→ WHAT YOU HAVE TO DO
What is the number of lines in the entries that contain the word "bass"? Reply with that number only.

→ GIVEN DATA
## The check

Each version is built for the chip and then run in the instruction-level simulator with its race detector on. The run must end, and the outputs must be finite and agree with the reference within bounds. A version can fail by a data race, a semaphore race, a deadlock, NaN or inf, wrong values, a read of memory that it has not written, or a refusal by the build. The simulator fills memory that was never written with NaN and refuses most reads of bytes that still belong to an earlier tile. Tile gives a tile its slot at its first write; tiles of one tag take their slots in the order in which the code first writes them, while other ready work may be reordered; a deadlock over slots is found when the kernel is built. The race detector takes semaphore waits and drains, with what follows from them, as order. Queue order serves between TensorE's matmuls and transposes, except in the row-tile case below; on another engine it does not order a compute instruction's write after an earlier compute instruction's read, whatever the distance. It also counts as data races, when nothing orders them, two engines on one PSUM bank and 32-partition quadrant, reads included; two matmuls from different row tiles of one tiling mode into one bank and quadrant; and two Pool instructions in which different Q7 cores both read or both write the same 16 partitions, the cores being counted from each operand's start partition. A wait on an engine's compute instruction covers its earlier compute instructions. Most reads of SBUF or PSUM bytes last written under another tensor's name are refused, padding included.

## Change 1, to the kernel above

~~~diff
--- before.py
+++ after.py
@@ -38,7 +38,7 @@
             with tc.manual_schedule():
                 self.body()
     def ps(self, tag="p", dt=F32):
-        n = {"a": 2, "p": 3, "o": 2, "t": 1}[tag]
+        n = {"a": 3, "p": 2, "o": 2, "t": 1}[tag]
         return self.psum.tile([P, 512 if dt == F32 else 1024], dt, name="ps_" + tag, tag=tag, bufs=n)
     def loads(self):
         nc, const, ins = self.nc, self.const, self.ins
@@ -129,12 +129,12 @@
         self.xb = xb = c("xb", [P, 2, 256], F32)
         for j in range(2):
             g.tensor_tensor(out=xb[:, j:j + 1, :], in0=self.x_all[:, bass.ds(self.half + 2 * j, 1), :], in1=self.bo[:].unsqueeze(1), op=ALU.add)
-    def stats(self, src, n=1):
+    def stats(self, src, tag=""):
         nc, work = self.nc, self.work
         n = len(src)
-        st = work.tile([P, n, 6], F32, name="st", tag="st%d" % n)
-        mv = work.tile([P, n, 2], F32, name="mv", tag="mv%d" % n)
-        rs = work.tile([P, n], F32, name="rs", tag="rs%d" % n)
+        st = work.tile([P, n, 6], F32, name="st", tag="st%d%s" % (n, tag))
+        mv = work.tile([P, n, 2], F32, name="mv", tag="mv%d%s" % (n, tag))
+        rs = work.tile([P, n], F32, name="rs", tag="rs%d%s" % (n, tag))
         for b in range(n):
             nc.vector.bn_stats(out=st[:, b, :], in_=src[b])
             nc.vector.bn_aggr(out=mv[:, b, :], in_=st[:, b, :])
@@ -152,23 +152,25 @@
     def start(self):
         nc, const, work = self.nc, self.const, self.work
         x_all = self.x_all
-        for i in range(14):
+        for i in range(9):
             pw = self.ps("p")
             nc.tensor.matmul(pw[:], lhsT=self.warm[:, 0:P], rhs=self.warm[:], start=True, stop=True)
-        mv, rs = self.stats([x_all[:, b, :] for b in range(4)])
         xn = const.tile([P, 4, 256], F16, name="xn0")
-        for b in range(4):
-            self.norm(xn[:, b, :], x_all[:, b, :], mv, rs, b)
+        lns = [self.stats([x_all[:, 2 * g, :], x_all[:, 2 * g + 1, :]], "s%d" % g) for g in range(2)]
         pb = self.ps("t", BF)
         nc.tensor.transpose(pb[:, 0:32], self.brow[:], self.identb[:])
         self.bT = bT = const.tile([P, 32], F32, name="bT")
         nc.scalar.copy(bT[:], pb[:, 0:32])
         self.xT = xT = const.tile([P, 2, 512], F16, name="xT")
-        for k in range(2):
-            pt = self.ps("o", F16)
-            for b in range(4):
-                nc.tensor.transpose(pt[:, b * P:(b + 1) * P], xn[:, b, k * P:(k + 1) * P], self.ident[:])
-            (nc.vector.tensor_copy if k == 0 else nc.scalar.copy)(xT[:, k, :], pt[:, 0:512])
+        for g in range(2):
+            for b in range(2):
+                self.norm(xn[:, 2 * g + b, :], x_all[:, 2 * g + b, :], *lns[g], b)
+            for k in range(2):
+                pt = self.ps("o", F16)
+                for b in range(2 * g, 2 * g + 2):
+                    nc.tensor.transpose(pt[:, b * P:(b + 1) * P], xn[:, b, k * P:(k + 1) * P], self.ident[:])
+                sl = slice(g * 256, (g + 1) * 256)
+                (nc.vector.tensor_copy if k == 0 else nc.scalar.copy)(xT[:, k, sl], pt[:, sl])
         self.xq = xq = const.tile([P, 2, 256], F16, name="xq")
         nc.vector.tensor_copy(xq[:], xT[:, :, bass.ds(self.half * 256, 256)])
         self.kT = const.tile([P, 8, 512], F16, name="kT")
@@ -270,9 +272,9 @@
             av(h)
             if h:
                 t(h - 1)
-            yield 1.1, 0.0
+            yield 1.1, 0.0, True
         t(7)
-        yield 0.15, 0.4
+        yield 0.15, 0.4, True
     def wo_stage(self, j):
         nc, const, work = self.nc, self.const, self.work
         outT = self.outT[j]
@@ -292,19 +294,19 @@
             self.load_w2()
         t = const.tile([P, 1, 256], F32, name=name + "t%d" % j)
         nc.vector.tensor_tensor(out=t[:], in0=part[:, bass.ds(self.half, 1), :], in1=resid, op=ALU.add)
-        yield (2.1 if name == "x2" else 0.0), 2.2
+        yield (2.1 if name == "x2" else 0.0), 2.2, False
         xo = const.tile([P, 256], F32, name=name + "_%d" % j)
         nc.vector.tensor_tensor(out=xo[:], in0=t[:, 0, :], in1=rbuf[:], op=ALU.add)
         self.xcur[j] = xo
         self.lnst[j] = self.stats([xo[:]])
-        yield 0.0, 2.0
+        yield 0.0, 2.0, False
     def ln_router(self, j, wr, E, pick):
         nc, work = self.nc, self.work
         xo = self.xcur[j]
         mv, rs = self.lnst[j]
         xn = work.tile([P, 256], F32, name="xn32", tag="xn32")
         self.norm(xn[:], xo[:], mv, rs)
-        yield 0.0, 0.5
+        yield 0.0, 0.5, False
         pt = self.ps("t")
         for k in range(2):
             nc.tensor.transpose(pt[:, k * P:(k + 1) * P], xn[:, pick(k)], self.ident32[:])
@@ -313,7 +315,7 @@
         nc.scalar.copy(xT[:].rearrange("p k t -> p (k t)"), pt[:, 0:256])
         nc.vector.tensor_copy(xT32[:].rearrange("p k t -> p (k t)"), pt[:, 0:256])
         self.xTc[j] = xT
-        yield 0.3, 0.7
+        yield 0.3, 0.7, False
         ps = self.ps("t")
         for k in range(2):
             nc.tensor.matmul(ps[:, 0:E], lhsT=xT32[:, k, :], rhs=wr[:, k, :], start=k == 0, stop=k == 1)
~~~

→ SOLUTION TO THIS PROBLEM
3